ただ、お客様のイメージとして、「ビジネス用はレーザー機」という意識が固定化している傾向は依然としてあります。その意識をいかに短期間で払拭できるかが勝負だと思っています。われわれは、そういう挑戦を昔からやってきました。「銀塩じゃなければ写真じゃない」と写真業界に総スカンを食らいながらも、インクジェットの写真プリントをデファクトにした実績もあります。従来の常識を超越した「否・常識」への挑戦をそれなりのレベルでやってきたという自負があります。スマートチャージという「否・常識」の価値を販売店に浸透させ、お客様に受け入れていただくためにも、全社一丸となって、商品・サービスの完成度を絶対的な高みまで引き上げるという覚悟で取り組んでいます。

‘事務機系の販売店は、これまでお客様側から自発的に声をかけられるということはまずなかったので、新鮮な驚きがあるようです。スマートチャージに対して、新しい顧客を獲得するためのツールとして大いに期待してもらっていると感じます。’<“KEY PERSON”の愛用品>常時持ち歩く2本の筆記具 入社以来、モンブランのボールペンを使い続けている。「書き心地が非常にいい」そうで、現在のは二代目。4色ボールペンとシャープペンシルを合わせた多機能ペンとこのボールペンを常に持ち歩いている。
眼光紙背 ~取材を終えて~
プリンタ市場は、一時期の落ち込みは脱したものの、各社とも、消耗品、保守サービスを含めて何とか利益を確保しようともがいているのが実状だ。そんななかでエプソン販売が打った一手は、オフィスのコピー、プリント機能を完全サービス化するというもの。ドラスティックな変化ではあるが、訴求する価値はシンプルだ。営業・マーケティング畑を歩んできた人らしく、明るく気さくな語り口が印象的な佐伯直幸社長の言葉の端々に、「必ず成功させる」という強い決意がにじみ出ている。

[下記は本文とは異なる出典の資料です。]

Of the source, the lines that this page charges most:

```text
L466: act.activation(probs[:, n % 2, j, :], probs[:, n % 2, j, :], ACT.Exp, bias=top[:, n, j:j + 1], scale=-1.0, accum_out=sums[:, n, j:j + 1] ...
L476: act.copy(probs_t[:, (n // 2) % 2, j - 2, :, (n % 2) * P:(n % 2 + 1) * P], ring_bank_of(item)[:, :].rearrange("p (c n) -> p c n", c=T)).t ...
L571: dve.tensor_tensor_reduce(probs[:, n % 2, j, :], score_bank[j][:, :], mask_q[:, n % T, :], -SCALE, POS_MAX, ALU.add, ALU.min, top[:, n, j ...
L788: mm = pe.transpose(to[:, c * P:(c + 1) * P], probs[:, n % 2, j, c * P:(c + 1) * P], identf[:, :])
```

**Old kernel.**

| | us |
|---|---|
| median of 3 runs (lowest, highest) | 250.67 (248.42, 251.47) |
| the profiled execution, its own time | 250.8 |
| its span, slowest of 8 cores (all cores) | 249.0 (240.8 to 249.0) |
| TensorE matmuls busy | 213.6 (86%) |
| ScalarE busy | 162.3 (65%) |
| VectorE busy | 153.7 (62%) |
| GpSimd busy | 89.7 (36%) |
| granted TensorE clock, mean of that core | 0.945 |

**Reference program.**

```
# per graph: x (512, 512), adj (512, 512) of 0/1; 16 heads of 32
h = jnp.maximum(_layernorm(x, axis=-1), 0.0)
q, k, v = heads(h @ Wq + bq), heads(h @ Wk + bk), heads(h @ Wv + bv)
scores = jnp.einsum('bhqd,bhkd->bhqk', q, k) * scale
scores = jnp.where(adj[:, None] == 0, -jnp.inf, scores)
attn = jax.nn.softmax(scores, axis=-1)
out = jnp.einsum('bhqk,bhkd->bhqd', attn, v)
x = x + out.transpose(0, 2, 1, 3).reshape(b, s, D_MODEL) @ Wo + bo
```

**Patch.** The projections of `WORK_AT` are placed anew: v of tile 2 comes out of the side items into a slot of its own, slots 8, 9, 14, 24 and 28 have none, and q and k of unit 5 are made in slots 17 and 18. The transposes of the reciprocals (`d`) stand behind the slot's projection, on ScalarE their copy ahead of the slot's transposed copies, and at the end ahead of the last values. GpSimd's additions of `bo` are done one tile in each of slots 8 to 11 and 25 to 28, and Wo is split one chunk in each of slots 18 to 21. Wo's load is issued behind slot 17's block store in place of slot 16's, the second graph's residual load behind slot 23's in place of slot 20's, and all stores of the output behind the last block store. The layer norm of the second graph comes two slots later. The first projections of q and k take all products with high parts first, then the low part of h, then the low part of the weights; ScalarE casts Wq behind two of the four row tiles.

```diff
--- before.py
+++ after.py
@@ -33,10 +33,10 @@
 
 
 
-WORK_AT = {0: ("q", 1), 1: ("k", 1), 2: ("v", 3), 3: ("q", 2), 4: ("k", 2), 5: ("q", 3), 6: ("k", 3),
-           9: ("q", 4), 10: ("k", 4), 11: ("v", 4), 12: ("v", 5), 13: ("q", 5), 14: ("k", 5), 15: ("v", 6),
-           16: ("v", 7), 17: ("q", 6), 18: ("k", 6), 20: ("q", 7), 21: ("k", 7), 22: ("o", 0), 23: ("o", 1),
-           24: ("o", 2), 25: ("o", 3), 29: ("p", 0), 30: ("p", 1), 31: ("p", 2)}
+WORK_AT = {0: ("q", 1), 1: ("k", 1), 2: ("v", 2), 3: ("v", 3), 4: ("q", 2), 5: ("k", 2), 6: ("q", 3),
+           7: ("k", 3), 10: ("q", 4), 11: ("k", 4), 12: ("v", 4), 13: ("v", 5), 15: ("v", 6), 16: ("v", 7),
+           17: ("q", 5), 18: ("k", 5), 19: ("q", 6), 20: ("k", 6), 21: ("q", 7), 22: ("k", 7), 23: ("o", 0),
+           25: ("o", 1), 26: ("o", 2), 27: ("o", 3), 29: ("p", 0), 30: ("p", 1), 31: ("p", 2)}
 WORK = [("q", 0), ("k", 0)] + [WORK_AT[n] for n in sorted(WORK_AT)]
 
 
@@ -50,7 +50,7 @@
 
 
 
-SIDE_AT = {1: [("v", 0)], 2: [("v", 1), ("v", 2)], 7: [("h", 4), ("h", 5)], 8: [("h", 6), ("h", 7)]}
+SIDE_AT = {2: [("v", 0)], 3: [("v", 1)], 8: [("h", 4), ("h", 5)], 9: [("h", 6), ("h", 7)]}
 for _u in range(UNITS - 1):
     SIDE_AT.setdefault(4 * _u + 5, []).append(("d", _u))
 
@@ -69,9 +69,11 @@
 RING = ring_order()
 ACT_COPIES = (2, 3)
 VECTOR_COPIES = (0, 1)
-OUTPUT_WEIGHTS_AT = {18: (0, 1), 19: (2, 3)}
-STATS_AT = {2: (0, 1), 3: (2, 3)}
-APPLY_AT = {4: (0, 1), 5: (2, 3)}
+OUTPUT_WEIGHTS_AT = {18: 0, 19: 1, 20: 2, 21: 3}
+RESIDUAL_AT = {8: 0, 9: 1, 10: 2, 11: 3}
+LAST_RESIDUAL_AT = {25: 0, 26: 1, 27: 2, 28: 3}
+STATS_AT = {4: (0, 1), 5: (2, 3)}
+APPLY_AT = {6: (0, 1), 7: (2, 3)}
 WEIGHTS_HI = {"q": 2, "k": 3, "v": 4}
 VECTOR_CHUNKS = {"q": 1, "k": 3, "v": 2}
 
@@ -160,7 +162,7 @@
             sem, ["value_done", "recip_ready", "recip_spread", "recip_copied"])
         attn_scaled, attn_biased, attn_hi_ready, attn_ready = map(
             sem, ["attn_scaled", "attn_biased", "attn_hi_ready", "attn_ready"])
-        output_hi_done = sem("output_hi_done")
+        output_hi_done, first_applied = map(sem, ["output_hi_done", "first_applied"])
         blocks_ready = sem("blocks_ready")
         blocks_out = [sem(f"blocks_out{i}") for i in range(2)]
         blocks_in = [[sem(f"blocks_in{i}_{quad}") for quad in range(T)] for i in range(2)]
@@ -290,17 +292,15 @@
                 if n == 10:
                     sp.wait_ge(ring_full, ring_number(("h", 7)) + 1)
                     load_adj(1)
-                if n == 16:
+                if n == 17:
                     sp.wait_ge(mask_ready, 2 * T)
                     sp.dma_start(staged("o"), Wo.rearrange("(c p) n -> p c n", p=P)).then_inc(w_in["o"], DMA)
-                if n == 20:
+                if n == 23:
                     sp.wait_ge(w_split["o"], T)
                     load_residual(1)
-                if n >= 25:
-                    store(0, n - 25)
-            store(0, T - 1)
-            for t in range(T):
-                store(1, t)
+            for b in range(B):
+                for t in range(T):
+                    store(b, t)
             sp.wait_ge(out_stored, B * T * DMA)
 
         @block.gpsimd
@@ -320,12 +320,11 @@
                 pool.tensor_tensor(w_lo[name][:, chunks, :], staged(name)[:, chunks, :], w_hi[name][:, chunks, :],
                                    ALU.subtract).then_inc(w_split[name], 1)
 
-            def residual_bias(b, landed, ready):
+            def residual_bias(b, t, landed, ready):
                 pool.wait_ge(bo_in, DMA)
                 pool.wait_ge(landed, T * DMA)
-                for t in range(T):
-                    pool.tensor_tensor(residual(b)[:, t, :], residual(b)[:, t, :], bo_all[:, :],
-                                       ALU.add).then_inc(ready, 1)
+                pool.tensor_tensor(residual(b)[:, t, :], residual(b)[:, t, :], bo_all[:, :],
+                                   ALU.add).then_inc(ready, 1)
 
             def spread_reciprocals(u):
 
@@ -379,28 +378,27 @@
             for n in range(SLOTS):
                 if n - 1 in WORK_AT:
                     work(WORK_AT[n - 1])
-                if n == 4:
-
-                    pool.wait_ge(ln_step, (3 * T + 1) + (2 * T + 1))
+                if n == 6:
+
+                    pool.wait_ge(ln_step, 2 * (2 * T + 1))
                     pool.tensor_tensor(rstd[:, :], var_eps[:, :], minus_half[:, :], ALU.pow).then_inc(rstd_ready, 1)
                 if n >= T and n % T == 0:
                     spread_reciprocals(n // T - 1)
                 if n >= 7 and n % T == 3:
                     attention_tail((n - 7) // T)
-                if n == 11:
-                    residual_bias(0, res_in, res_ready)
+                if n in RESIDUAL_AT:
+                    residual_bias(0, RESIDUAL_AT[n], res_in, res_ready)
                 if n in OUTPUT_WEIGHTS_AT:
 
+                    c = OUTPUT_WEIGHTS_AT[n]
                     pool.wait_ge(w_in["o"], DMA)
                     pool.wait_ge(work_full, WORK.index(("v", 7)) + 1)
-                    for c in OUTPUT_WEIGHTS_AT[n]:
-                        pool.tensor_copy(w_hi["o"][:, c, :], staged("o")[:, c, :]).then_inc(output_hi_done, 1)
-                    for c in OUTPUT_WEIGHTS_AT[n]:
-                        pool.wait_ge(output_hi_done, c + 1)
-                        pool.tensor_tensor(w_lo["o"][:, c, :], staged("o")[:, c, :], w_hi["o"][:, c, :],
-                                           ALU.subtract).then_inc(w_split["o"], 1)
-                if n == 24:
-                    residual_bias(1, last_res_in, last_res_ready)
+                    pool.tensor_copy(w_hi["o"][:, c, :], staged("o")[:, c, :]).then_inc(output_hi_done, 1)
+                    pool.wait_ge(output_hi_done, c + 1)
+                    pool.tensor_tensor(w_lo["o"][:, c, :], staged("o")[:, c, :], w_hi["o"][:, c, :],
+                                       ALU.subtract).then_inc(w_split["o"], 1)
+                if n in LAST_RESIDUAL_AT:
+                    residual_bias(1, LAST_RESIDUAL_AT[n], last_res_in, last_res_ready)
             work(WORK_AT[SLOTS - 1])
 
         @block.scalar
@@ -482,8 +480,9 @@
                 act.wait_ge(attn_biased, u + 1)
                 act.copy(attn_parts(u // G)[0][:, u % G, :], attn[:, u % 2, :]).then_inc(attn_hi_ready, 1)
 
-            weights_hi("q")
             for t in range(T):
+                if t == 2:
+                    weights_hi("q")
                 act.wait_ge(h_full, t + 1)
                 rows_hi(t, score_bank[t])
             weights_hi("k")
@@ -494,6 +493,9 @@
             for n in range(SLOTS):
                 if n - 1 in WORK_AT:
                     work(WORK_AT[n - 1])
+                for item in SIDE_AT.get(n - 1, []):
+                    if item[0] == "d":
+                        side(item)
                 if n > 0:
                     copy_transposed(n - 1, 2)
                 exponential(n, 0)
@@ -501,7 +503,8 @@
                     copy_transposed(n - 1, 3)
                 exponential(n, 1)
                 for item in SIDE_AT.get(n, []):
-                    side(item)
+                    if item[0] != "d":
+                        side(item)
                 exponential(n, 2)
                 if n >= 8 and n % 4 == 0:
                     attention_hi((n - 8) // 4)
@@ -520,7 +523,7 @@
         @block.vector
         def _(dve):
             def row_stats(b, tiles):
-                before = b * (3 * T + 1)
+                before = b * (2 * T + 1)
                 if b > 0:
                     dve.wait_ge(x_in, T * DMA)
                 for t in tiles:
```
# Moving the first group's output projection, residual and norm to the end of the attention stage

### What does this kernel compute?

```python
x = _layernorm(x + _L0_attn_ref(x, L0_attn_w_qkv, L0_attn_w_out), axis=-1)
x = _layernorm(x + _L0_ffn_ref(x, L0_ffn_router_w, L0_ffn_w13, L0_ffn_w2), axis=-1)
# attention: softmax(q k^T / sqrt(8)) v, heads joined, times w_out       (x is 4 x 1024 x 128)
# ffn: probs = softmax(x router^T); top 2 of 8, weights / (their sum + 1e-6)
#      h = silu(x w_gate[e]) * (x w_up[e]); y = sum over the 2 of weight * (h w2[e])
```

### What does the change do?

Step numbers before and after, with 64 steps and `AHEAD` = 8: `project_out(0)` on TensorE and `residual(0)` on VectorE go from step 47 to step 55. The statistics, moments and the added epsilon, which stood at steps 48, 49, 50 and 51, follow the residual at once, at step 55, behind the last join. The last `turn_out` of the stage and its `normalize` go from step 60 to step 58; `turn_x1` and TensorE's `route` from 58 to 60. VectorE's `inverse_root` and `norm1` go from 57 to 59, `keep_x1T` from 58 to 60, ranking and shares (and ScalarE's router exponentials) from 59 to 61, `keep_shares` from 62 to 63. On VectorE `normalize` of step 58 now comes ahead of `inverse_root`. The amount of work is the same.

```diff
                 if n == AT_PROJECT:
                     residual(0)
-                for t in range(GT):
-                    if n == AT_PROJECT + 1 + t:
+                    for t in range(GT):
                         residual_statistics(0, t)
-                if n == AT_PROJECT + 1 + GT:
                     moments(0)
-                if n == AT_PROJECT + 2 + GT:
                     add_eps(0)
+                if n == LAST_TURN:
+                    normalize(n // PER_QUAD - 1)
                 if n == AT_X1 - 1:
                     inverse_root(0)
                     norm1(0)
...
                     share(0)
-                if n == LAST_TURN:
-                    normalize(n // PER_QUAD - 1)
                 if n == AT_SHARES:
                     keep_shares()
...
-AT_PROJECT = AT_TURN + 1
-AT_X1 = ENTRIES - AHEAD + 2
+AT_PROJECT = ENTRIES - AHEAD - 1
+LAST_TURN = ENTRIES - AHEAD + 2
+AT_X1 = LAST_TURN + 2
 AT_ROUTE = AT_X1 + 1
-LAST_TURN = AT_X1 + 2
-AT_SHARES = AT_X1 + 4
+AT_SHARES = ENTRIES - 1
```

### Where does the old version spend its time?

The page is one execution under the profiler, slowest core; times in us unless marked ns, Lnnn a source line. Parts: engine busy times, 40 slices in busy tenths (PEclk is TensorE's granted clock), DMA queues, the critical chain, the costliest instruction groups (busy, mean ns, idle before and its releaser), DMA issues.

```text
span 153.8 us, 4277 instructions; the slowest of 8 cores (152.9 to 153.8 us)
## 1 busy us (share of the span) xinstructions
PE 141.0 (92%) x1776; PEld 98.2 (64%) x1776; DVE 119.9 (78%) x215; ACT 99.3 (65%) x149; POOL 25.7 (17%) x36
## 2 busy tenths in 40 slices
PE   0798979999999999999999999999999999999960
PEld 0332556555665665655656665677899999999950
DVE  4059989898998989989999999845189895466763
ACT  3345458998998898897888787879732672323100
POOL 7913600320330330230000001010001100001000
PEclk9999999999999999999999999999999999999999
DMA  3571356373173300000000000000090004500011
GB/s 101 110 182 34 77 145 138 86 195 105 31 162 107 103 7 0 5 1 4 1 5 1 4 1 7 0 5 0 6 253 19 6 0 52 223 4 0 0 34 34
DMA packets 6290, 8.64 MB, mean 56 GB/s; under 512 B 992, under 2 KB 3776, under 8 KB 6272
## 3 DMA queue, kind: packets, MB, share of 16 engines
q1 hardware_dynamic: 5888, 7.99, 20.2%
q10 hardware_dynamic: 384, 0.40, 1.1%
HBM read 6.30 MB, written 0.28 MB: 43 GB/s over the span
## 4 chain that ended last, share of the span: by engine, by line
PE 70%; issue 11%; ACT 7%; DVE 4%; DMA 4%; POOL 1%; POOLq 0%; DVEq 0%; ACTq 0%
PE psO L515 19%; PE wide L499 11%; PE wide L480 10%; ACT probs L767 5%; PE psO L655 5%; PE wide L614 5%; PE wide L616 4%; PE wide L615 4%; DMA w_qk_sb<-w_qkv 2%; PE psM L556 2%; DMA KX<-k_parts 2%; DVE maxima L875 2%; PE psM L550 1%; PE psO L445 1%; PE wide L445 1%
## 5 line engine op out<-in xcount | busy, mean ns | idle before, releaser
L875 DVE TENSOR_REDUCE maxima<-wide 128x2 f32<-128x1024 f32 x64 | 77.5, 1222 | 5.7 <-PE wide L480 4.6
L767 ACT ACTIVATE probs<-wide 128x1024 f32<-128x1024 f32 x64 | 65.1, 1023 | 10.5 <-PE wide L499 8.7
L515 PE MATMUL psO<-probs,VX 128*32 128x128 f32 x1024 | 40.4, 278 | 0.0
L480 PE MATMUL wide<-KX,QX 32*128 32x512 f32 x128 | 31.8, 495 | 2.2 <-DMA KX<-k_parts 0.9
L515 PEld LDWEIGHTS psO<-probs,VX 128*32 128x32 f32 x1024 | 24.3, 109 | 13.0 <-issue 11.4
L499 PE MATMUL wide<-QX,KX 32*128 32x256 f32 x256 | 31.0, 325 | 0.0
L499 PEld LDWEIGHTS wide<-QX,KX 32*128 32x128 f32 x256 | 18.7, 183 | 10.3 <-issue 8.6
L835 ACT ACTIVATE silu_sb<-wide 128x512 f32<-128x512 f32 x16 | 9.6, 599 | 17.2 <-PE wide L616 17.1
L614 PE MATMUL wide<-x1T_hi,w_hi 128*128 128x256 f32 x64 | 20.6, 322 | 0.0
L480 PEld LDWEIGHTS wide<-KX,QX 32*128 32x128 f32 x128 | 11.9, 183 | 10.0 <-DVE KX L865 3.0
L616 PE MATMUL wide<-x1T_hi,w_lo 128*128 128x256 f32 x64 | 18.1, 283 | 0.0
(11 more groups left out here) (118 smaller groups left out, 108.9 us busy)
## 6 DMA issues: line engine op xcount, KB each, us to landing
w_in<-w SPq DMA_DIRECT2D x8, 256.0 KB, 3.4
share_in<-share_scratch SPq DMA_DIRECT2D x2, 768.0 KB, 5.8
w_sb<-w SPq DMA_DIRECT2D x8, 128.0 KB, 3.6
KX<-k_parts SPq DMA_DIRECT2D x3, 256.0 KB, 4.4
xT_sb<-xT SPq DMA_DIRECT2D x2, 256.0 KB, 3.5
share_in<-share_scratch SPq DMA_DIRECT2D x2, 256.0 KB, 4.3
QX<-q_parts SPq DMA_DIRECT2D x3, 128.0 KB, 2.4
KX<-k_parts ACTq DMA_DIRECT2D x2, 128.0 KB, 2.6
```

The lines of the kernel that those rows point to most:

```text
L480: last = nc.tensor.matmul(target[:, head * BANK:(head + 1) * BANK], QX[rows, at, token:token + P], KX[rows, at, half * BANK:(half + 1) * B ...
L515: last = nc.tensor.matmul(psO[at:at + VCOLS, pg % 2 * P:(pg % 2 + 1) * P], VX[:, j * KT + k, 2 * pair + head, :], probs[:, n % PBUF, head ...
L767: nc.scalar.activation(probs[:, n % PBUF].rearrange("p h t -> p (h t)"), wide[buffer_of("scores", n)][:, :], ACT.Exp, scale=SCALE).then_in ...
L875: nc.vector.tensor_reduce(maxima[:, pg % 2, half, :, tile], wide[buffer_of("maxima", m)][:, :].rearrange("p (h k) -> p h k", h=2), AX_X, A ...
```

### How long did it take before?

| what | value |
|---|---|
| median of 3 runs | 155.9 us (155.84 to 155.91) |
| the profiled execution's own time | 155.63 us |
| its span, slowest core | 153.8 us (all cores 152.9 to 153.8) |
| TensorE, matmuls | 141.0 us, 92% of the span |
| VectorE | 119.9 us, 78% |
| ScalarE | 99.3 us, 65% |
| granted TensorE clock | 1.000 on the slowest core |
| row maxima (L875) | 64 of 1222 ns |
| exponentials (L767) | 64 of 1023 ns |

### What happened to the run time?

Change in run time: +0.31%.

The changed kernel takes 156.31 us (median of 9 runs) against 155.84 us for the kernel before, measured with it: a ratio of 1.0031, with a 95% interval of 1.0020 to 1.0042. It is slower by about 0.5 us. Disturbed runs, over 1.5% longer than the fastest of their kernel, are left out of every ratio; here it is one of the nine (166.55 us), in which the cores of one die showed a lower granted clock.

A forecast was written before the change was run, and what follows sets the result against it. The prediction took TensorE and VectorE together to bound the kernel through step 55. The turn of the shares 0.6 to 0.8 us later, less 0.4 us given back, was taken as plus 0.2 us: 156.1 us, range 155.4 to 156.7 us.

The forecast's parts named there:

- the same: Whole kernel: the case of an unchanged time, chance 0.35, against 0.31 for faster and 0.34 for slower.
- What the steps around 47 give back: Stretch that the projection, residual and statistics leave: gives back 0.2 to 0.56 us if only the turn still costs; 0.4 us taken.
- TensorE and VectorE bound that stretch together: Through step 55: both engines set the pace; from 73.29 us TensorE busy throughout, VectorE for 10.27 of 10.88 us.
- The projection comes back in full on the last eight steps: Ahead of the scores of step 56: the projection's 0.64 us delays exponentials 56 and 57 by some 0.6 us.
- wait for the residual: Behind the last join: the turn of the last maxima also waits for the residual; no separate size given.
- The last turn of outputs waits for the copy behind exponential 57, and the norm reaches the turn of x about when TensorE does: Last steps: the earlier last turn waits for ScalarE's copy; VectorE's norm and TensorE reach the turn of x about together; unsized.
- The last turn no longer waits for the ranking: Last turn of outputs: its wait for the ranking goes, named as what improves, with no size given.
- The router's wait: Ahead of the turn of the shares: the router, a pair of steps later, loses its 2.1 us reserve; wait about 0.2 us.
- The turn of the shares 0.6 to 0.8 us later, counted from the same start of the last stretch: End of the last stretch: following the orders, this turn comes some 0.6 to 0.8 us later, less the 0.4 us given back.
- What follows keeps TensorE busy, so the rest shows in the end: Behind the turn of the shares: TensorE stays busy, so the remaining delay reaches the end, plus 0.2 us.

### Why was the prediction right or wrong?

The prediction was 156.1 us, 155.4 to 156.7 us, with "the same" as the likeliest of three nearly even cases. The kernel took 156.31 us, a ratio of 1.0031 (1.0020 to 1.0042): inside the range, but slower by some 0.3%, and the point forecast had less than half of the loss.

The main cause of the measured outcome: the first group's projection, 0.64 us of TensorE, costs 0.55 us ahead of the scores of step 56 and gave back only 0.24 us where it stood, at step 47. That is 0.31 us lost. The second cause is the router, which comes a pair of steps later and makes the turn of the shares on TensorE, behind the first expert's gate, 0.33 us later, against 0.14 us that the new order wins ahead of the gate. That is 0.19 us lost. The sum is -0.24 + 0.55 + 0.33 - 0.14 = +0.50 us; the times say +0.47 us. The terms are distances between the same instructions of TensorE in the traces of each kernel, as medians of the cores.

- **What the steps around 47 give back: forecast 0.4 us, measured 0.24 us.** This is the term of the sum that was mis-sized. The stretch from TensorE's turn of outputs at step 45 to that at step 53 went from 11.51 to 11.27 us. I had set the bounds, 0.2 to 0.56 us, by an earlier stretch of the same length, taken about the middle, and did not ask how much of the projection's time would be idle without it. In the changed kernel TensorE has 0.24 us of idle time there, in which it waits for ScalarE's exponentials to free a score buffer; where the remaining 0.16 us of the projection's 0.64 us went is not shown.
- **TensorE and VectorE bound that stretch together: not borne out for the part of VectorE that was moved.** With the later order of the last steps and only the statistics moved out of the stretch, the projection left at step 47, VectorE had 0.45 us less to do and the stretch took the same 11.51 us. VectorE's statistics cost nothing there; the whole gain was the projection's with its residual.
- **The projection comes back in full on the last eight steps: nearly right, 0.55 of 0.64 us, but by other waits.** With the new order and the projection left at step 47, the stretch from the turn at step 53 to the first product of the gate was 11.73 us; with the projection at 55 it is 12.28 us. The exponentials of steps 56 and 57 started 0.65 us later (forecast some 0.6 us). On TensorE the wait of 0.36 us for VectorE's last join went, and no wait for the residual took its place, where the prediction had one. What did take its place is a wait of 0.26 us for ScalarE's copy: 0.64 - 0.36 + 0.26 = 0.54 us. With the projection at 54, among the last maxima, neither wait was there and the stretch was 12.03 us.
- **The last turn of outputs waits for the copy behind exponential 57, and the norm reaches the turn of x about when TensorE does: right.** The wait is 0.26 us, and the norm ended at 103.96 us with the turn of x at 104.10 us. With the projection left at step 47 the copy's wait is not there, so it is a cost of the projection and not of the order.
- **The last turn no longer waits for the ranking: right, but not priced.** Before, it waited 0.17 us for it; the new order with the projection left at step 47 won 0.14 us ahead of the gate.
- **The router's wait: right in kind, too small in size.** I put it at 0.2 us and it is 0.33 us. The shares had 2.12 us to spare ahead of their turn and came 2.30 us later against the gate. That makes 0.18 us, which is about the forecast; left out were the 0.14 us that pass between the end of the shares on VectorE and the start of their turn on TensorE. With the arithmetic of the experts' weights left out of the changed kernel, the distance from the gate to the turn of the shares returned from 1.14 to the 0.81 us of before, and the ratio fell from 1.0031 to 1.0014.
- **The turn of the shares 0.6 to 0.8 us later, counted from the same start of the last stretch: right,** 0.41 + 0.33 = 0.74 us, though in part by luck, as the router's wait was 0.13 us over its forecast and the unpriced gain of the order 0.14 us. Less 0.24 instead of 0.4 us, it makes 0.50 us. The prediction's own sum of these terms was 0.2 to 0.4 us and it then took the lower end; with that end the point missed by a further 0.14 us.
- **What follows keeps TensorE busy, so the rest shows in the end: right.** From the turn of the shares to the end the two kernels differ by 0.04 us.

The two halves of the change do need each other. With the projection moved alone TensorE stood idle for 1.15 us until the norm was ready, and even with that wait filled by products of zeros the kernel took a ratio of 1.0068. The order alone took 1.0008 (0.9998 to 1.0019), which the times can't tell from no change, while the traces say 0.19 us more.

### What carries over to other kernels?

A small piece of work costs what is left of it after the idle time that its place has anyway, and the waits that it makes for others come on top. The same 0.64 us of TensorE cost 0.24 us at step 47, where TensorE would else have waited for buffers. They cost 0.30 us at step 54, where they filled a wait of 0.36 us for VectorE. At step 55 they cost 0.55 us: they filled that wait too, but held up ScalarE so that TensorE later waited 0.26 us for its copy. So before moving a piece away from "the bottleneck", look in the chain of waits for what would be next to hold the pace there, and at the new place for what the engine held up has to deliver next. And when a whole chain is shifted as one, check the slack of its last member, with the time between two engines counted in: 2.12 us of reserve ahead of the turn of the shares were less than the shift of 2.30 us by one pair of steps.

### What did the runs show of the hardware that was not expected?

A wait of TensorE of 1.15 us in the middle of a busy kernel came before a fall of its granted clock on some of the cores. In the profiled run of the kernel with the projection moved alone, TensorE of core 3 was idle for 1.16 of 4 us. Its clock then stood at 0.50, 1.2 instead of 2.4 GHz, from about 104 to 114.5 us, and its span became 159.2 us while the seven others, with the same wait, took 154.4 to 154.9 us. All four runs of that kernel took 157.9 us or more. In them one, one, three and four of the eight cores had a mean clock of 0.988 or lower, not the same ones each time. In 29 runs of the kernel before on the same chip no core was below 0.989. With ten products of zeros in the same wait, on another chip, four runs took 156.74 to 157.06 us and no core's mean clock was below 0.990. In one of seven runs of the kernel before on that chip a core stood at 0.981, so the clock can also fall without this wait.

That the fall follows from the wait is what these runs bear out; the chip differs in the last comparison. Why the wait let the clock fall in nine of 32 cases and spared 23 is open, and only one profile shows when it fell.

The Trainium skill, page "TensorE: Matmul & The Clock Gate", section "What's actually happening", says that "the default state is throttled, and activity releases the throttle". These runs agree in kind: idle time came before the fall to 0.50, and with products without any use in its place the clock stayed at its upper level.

プリンタ以外にも、プロジェクター、高精度のセンサを売りにB2CからB2Bへの水平展開を目指すウェアラブルデバイスなど、エプソングループには多くの注目商材がある。インタビューのなかで印象的だったのが、佐伯社長の口から「これは提案するのが楽しい商品ですよ」という言葉が何度も出たこと。トップが自社製品のポテンシャルに心を踊らせている様子は、ビジネスの成功を確たるものにするための良薬になる。(霞)
プロフィール
佐伯 直幸(さえき なおゆき)
1959年9月、福岡県生まれの55歳。1983年、同志社大学経済学部を卒業してエプソン(現セイコーエプソン)に入社。エプソン販売システム営業二部長、Epson(Thailand)社長、エプソン販売ビジネス営業本部副本部長、同特販営業本部長兼新規業種開拓部長、同取締役特販営業本部長などを経て、今年6月、現職に就任。セイコーエプソン業務執行役員も兼務。営業、マーケティングを中心にキャリアを積んできた経営者だ。
会社紹介
1983年に、エプソン製品の販売会社として設立。主力製品のプリンタ、プロジェクター製品のほか、パソコン(PC)、POSシステム、業務ソフトなどもラインアップする。直販営業だけでなく、全国に事務機ディーラーなどの販売店網を展開する。販売店の数は非公開。2014年3月期の売上高は2070億円で、従業員数(正社員)は、2014年4月1日現在で1780人。